Because they are composed of ice originating from glaciers, icebergs are not considered sea ice. Most of the icebergs infesting North Atlantic shipping lanes originate from Greenland glaciers.
Global Sea Ice Extent and Concentration: What sensors on satellites are telling us about sea ice
Sea ice regulates exchanges of heat, moisture and salinity in the polar oceans. It insulates the relatively warm ocean water from the cold polar atmosphere except where cracks, or leads, in the ice allow exchange of heat and water vapor from ocean to atmosphere in winter. The number of leads determines where and how much heat and water are lost to the atmosphere, which may affect local cloud cover and precipitation.

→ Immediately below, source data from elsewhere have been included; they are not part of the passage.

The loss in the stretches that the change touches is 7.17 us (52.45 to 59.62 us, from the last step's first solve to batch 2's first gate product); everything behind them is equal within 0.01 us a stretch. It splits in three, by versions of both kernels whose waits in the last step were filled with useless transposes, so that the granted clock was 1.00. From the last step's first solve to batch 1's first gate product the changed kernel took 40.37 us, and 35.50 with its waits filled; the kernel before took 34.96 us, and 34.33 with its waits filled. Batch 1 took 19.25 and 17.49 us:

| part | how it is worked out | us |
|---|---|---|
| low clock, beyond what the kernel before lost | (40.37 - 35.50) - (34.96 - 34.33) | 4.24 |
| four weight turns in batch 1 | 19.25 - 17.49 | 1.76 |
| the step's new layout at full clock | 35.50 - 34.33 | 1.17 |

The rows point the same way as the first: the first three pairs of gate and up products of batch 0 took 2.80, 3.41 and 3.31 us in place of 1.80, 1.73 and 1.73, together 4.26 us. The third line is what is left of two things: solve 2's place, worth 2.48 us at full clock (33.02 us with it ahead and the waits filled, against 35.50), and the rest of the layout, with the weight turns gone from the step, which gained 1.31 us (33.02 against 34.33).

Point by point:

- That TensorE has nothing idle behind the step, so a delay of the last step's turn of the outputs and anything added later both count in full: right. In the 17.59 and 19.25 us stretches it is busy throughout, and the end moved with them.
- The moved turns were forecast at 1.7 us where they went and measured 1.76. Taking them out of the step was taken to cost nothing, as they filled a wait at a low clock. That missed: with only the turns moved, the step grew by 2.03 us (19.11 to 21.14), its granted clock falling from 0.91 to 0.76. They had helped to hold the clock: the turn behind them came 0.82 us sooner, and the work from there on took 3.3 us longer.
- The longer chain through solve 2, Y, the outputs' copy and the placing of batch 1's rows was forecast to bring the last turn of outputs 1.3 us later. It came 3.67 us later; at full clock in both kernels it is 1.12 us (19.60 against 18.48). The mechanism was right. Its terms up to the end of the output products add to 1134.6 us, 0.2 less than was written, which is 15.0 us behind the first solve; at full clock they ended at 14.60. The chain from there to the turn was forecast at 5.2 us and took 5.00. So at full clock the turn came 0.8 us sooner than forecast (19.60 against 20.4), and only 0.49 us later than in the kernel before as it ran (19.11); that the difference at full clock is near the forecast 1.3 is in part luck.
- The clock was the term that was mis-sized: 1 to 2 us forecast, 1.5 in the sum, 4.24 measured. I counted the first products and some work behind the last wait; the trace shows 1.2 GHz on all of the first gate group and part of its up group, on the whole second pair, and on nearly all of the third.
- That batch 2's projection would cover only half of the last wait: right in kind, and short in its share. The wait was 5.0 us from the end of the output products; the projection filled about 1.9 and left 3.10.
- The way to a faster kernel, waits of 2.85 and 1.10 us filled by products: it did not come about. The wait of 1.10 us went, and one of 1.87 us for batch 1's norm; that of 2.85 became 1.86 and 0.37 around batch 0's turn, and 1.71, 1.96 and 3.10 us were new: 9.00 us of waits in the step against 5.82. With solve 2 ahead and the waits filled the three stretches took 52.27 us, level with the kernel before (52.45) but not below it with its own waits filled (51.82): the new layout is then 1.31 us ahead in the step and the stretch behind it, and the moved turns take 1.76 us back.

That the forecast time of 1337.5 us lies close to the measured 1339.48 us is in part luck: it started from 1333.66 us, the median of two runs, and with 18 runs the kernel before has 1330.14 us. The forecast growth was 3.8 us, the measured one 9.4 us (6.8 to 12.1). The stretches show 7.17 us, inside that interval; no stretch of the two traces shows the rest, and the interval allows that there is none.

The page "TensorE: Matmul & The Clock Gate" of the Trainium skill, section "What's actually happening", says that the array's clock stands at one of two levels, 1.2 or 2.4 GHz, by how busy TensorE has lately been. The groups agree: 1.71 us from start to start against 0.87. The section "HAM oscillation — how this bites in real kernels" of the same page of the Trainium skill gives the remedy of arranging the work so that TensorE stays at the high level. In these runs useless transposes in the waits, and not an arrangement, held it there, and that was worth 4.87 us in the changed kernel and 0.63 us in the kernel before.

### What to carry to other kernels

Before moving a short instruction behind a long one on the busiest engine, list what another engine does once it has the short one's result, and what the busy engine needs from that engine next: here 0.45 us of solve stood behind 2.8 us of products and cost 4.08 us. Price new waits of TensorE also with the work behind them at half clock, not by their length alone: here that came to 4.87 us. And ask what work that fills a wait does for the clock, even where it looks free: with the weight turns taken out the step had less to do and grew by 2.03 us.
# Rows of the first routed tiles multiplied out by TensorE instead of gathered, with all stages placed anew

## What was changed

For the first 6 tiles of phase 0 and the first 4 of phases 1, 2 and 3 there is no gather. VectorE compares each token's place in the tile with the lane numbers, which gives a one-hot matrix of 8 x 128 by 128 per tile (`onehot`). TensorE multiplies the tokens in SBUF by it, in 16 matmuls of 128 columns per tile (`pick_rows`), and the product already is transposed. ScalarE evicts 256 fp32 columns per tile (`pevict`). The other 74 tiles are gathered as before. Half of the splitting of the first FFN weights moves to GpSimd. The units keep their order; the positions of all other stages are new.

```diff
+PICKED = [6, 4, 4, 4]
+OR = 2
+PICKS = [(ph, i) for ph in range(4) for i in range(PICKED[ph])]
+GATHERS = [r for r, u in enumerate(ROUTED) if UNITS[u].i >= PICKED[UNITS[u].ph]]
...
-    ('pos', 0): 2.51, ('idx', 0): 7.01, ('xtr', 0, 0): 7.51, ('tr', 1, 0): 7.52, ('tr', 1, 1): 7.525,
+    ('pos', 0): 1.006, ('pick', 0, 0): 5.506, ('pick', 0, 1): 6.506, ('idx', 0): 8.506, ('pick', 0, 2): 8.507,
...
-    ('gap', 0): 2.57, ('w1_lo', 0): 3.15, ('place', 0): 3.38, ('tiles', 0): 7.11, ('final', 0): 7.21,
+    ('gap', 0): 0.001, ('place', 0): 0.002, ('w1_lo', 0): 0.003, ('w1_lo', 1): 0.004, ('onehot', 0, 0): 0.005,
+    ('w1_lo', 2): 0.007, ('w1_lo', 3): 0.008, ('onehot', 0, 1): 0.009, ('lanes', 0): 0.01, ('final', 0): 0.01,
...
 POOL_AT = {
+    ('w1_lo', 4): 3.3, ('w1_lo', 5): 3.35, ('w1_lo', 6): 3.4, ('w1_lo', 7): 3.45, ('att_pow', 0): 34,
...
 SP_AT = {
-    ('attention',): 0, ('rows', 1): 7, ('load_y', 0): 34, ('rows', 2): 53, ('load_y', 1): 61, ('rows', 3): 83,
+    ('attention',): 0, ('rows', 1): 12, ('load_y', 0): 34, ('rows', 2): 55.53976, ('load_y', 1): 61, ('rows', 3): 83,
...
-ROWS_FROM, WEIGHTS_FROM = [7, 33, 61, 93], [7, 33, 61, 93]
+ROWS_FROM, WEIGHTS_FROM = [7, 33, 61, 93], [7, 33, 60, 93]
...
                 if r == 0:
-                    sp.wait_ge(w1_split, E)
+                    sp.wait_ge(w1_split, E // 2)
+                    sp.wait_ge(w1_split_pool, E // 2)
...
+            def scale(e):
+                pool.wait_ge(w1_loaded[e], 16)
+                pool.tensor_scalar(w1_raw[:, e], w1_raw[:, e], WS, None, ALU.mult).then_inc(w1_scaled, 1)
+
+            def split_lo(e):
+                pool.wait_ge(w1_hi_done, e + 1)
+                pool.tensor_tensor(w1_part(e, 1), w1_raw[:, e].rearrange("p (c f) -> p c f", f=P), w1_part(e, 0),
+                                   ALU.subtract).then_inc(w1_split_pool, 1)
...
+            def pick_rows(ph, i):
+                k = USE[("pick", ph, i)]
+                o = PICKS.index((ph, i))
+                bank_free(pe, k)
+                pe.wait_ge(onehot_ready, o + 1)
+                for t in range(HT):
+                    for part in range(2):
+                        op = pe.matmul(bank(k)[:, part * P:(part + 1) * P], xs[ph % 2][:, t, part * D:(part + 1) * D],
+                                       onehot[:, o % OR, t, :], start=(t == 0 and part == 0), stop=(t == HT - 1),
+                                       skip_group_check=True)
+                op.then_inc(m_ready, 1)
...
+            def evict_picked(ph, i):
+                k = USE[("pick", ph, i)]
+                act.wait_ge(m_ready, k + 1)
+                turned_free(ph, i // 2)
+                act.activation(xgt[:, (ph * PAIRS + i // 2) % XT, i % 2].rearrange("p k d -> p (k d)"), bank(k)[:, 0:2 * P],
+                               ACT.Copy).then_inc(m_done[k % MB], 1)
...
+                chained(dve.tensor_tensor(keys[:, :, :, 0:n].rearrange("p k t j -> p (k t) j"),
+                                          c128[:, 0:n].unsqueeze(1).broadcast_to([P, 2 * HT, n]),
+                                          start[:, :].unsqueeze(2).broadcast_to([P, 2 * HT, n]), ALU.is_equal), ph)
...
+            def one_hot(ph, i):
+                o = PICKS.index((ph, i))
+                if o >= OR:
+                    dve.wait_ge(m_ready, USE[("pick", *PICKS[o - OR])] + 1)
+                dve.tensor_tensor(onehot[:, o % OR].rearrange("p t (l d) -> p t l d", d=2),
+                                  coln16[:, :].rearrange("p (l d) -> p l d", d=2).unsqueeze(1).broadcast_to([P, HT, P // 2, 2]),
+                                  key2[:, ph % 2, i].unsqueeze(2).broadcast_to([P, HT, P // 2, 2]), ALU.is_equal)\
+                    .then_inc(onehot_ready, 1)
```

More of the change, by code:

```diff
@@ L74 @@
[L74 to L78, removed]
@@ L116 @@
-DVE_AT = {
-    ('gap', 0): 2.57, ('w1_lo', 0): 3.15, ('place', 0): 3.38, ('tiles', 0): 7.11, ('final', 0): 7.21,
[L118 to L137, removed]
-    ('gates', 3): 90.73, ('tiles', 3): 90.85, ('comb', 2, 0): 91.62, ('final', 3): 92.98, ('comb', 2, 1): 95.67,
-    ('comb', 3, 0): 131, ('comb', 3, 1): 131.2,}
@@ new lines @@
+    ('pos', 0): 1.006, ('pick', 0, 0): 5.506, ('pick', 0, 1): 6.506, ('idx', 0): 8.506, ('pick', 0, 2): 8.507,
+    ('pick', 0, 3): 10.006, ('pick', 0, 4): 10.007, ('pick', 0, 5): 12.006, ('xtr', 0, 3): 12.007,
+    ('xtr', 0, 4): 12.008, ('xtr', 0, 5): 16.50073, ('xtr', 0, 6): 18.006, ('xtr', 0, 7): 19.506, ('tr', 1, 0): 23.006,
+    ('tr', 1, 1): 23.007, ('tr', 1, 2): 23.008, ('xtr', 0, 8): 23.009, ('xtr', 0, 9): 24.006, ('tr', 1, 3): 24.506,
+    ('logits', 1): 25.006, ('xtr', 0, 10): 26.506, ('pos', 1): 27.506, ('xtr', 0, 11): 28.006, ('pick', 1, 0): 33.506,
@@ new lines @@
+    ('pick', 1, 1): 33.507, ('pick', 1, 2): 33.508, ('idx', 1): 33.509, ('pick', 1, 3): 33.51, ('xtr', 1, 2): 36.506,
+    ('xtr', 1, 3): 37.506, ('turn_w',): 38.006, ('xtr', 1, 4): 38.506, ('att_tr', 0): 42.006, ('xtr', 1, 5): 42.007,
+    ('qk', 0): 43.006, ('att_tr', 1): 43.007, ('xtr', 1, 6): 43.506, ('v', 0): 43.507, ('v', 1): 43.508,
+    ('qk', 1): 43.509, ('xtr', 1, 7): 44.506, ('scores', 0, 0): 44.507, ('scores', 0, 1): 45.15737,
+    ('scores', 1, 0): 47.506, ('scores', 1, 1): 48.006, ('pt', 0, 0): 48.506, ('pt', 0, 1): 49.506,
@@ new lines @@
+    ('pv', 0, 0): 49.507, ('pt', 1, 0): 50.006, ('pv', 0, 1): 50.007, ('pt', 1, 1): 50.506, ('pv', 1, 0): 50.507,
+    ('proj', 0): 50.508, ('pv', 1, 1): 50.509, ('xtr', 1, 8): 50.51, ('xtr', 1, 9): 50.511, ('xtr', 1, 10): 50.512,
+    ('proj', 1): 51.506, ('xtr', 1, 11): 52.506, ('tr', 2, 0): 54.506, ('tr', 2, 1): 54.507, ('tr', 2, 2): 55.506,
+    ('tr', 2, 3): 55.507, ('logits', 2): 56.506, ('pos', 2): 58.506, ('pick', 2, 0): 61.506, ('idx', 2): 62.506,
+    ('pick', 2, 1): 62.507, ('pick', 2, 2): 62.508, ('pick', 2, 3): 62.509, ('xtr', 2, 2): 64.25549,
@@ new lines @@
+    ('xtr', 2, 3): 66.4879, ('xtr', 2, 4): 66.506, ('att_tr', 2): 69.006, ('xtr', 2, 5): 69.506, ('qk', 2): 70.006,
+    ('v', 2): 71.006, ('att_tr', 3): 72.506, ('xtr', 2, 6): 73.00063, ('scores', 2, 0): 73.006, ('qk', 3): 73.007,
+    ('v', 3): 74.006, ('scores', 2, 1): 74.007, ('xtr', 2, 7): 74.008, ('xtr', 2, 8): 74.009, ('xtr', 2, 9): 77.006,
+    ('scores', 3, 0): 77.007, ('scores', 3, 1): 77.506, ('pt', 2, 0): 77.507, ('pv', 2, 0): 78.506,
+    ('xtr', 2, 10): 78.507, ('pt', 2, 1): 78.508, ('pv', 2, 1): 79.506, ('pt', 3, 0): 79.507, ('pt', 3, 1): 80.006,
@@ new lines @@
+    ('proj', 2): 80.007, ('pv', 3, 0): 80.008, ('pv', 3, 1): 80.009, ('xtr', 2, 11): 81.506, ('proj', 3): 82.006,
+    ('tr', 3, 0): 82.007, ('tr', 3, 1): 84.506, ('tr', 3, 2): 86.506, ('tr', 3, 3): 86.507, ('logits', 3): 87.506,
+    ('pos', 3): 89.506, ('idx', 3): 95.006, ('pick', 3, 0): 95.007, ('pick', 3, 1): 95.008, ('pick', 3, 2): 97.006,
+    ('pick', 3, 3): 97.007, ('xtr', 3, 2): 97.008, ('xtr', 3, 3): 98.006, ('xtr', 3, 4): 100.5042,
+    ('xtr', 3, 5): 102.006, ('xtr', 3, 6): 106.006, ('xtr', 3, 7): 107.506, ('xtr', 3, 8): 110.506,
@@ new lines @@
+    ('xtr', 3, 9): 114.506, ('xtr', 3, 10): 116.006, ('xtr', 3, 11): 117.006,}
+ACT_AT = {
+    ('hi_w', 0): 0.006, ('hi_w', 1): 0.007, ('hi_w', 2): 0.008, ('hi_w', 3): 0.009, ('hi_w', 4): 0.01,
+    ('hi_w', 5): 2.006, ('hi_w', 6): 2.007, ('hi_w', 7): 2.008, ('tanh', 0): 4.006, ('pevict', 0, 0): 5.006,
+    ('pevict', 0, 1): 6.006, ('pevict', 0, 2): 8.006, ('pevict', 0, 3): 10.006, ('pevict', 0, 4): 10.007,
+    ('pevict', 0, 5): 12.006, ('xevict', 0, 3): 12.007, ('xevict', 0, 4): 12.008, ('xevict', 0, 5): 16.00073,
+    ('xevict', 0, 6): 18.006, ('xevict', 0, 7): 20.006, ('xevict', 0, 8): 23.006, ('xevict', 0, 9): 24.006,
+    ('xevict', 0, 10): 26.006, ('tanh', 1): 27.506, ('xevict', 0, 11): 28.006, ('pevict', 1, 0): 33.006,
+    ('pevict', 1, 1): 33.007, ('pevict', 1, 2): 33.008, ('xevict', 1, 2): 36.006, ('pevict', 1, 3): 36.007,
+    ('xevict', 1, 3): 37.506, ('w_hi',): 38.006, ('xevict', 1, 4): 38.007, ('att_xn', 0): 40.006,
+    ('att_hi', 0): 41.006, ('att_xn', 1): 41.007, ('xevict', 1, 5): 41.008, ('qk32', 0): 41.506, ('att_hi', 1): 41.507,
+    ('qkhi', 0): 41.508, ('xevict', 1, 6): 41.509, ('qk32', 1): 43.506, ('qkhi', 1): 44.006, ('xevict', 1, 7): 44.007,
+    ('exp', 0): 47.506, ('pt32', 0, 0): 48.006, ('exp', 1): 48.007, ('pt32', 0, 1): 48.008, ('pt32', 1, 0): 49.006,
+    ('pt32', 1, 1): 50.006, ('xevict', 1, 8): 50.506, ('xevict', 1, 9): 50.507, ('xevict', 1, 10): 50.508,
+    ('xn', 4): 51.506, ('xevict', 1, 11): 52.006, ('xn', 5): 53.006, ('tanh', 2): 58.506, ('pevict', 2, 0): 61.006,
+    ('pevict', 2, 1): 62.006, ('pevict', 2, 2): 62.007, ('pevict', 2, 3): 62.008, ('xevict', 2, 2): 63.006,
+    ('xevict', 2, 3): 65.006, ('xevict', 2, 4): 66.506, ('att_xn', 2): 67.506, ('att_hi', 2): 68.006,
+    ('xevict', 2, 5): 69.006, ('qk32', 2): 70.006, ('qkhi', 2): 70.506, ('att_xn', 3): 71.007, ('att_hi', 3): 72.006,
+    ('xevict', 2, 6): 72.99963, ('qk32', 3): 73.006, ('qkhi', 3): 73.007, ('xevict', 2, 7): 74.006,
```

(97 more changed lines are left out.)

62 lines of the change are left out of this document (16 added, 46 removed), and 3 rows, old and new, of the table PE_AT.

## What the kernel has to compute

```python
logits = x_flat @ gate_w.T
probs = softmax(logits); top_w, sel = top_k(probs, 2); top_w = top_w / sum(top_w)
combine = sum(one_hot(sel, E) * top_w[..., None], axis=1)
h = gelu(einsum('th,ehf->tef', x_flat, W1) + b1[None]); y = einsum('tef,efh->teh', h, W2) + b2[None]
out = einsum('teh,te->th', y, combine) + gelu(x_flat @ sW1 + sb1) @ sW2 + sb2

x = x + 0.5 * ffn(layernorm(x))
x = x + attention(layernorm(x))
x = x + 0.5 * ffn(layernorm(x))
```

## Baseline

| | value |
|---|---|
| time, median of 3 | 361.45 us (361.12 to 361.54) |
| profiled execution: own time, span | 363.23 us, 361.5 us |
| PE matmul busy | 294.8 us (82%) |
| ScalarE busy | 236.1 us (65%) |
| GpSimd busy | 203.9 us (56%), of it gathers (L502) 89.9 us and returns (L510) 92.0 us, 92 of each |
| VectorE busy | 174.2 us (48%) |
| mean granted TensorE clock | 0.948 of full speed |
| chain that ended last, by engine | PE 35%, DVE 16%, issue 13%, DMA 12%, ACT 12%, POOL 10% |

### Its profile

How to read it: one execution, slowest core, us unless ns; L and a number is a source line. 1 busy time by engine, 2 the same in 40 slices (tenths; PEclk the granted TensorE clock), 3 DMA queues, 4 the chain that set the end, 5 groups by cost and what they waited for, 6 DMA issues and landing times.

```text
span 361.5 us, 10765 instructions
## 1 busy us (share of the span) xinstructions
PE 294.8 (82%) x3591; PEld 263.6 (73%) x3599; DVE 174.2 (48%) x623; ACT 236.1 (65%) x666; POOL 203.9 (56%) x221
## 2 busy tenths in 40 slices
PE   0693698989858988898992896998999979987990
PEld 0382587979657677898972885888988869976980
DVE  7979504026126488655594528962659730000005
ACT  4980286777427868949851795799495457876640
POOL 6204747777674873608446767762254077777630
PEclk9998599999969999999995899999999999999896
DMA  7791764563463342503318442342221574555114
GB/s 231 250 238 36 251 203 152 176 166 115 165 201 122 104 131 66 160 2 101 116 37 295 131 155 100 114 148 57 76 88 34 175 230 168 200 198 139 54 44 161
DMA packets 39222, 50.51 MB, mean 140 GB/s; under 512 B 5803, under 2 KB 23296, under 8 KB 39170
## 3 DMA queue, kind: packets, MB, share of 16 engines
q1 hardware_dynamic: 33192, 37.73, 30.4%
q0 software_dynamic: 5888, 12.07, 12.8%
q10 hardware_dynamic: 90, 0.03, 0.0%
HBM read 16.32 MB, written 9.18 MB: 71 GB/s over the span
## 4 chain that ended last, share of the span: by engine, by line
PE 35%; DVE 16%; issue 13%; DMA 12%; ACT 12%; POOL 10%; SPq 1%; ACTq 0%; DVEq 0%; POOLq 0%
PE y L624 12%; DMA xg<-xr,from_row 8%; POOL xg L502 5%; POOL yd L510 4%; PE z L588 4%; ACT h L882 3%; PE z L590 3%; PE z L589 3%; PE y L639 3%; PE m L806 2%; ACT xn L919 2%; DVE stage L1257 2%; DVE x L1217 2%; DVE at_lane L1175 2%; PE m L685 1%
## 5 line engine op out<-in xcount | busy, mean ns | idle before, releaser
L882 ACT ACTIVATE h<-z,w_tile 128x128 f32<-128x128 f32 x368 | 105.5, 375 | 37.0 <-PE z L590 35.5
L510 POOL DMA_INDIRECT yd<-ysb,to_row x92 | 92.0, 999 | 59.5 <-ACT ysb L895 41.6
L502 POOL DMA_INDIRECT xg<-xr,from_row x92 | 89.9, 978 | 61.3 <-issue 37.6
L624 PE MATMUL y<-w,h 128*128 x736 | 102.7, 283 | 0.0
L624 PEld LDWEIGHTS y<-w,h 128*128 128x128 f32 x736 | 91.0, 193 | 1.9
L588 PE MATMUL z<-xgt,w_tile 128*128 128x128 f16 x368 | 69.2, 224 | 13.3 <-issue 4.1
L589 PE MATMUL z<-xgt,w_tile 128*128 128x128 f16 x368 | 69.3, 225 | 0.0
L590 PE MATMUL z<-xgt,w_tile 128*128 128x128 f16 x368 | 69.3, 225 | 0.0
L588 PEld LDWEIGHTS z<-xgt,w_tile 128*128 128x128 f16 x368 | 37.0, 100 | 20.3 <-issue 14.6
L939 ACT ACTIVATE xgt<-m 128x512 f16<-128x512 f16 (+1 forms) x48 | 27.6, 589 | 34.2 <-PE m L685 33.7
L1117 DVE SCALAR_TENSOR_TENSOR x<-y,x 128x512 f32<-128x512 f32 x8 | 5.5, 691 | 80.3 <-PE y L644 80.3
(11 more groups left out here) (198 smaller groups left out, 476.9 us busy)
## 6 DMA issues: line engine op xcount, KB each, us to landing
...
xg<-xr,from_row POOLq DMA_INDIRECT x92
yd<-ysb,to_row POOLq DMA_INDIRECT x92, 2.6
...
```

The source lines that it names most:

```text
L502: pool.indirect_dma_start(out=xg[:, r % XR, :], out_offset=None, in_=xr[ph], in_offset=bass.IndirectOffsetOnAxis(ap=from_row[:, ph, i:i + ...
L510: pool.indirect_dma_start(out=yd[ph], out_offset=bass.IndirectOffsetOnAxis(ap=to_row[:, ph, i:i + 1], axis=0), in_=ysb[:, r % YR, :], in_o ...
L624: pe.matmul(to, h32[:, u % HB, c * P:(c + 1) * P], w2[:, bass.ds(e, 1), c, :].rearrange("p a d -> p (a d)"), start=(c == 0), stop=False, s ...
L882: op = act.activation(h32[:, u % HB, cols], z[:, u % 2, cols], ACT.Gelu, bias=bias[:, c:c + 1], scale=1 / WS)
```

The seasonal sea ice cycle affects both human activities and biological habitats. For example, companies shipping raw materials such as oil or coal out of the Arctic must work quickly during periods of low ice concentration, navigating their ships towards openings in the ice and away from treacherous multi-year ice that has accumulated over several years. Many arctic mammals, such as polar bears, seals, and walruses, depend on the sea ice for their habitat. These species hunt, feed, and breed on the ice. Studies of polar bear populations indicate that declining sea ice is likely to decrease polar bear numbers, perhaps substantially (Stirling and Parkinson 2006).
Ice thickness, its spatial extent, and the fraction of open water within the ice pack can vary rapidly and profoundly in response to weather and climate. Sea ice typically covers about 14 to 16 million square kilometers in late winter in the Arctic and 17 to 20 million square kilometers in the Antarctic Southern Ocean. The seasonal decrease is much larger in the Antarctic, with only about three to four million square kilometers remaining at summer's end, compared to approximately seven to nine million square kilometers in the Arctic. These maps provide examples of late winter and late summer ice cover in the two hemispheres.
Monitoring sea ice
Passive microwave satellite data represent the best method to monitor sea ice because of the ability to show data through most clouds and during darkness. Passive microwave data allow scientists to monitor the inter-annual variations and trends in sea ice cover. Observations of polar oceans derived from these instruments are essential for tracking the ice edge, estimating sea ice concentrations, and classifying sea ice types. In addition to the practical use of this information for shipping and transport, these data add to the meteorological knowledge base required for better understanding climate.
Decline in Arctic sea ice extent
Passive microwave satellite data reveal that, since 1979, winter Arctic ice extent has decreased about 3.6 percent per decade (Meier et al. 2006). Antarctic ice extent is increasing (Cavalieri et al. 2003), but the trend is small.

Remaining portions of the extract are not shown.